Understanding what Gen Z actually wants from brands requires an equally significant reset in assumptions. Research Snap conducted with the Economic Times found that this generation consistently gravitates toward content that is unpolished, emotionally honest and grounded in local identity. "Gen Z wants authentically messy stuff versus curated perfection," Goyle said. "It's about local pride, being conscious for the environment and the people around you." The generation is also considerably more intentional about its technology use than the dominant narrative suggests, preferring low-pressure environments built around close relationships over broadcast platforms designed for public performance.

That social architecture is central to how Goyle frames Snapchat's position in the market. The platform counts more than 250 million users in India, with 90 per cent of them aged between 13 and 34. It opens into a camera rather than a feed, a deliberate design signal that the user is the creator.
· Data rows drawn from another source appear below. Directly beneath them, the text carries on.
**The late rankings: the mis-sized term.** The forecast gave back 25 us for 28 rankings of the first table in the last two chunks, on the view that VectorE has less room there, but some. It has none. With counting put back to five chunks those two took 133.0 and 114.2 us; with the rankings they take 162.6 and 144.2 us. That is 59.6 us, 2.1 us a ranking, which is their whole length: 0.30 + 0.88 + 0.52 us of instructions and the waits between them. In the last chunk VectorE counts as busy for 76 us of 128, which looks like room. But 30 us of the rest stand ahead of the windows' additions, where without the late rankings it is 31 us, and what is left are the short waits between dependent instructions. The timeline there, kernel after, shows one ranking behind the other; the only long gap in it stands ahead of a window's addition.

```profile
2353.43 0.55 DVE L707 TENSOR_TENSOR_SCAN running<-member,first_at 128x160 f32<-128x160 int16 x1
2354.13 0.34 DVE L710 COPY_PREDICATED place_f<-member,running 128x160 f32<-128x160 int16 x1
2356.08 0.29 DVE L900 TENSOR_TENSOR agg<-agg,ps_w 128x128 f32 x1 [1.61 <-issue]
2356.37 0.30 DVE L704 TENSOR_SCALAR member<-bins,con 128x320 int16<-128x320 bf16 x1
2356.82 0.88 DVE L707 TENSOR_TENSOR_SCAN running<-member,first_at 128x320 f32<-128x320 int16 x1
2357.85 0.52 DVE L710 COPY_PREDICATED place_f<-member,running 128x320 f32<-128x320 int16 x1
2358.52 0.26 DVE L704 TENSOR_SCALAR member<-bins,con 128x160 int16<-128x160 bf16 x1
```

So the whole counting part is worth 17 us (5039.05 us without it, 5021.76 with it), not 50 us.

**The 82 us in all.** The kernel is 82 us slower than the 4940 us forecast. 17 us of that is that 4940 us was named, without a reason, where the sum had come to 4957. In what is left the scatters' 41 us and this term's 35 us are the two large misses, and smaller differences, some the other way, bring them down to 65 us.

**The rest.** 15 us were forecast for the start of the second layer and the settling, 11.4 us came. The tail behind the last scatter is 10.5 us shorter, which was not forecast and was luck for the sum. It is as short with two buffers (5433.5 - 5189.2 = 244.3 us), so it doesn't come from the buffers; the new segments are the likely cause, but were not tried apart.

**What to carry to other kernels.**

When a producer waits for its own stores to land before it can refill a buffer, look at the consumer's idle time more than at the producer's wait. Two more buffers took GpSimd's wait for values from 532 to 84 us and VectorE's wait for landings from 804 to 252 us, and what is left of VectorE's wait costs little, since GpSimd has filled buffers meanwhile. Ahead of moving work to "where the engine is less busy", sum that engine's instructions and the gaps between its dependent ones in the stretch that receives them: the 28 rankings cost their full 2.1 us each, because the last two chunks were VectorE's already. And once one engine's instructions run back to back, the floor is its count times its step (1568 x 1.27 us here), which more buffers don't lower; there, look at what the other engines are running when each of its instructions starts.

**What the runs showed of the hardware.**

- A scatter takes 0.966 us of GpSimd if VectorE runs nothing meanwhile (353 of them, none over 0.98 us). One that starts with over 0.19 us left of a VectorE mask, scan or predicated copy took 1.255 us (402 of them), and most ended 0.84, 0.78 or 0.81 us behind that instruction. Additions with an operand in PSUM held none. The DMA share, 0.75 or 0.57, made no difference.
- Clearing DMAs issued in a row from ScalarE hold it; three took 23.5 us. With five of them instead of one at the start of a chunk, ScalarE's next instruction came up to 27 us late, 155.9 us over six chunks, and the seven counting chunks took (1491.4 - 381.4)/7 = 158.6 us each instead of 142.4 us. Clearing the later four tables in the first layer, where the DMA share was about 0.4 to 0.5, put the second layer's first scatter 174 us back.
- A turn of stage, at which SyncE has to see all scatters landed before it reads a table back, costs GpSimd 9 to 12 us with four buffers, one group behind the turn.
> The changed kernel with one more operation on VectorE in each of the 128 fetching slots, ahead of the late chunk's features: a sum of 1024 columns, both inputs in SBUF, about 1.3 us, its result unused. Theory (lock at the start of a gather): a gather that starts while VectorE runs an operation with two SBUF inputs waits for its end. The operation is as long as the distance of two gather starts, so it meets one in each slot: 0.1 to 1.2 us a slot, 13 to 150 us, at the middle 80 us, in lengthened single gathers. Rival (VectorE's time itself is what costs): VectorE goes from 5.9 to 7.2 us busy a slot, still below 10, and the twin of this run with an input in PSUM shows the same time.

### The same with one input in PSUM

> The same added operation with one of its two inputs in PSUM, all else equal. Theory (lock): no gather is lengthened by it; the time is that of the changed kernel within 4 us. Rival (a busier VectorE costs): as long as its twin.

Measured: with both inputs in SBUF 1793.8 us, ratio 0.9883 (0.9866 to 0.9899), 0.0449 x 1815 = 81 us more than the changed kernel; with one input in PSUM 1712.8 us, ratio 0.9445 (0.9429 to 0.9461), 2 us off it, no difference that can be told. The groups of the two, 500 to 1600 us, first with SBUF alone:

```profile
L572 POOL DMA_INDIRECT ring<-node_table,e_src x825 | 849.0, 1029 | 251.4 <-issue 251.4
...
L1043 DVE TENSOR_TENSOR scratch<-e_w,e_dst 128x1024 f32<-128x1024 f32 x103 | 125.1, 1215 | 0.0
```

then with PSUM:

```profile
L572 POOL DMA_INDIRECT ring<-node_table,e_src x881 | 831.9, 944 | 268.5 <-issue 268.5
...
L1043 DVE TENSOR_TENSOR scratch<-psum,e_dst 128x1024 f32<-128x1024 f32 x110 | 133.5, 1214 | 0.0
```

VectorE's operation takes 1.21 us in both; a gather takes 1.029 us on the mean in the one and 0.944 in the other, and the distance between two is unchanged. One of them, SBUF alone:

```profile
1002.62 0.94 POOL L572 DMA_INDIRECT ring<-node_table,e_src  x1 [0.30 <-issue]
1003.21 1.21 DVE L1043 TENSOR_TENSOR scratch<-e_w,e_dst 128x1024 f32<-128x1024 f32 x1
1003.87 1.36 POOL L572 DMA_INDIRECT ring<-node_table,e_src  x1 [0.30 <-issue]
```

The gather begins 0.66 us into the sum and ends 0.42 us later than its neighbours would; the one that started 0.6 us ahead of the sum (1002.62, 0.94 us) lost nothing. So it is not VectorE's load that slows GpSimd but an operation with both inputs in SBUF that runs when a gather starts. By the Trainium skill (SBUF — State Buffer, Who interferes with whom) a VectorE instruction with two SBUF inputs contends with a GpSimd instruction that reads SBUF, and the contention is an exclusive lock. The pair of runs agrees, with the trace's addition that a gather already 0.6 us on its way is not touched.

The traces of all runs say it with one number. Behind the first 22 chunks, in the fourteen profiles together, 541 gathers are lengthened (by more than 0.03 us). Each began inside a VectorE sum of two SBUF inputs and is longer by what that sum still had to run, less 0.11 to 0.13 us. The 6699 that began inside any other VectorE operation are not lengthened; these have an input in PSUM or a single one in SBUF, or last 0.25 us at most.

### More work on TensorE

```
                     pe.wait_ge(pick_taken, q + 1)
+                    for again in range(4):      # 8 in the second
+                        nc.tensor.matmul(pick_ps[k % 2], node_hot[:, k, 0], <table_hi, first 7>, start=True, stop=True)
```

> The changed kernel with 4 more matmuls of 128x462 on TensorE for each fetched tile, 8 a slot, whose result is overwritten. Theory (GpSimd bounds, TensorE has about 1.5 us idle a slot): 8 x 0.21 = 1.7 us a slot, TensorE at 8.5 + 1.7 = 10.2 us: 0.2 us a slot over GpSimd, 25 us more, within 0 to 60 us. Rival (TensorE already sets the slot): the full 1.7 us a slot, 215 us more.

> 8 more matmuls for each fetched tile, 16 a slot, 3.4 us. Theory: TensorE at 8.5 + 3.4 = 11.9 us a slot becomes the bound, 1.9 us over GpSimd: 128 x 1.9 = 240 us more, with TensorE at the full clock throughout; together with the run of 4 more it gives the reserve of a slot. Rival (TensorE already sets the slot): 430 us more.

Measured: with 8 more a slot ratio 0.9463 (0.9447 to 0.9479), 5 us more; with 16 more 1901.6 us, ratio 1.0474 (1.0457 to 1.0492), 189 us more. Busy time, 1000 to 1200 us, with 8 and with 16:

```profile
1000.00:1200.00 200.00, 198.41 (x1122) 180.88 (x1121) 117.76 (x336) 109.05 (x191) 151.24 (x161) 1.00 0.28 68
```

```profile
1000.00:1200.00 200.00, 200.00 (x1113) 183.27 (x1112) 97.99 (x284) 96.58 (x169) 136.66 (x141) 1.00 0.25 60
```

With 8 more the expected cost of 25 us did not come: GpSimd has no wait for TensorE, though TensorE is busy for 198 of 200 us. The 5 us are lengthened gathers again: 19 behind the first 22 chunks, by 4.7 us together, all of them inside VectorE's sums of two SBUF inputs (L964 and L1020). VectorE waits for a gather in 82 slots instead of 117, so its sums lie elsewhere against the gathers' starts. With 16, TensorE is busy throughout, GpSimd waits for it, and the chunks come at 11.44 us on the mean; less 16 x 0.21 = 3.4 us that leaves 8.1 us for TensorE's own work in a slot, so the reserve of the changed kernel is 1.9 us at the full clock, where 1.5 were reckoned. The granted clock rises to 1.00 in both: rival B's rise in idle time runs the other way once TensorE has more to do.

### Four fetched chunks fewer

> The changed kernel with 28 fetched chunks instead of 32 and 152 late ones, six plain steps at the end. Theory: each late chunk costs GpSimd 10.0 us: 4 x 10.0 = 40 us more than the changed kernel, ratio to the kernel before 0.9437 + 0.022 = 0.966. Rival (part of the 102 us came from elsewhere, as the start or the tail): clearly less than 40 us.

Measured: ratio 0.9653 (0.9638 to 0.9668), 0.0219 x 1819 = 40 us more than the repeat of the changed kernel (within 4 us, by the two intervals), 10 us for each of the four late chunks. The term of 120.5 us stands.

Its primary use case is private, reciprocal communication between close friends, and users open the app between 30 and 40 times a day. "Young India is on Snapchat," Goyle said. "If you're not on the platform, I think you're missing out, not just today, but for the next ten years."

The commercial implication of that intimacy is what Goyle finds most significant for brands. When Snap partnered with Swiggy around Friendship Day, placing the brand's creative organically within the Spotlight and chat experience, the campaign drove 60,000 additional transactions and reached 66 million users in a single day. A separate campaign with RGU produced a 1.7 times lift in unaided brand awareness against competitive platforms, according to Kantar. Both results pointed to the same underlying dynamic, one that Goyle captured simply. "If you show up in the chat, you show up in the cart."

The cultural dimension of this argument matters too. Gen Z in India is not disengaged from the country's major festivals and social moments. It celebrates Holi, Diwali, Christmas and other occasions with genuine investment, but does so within closed, trusted circles rather than on public feeds. The planning, sharing, recommendations and purchases that surround those moments are happening in private conversations. For brands trying to locate where culture and commerce intersect for India's largest generation, Goyle's contention is that the answer has been hiding in the chat all along.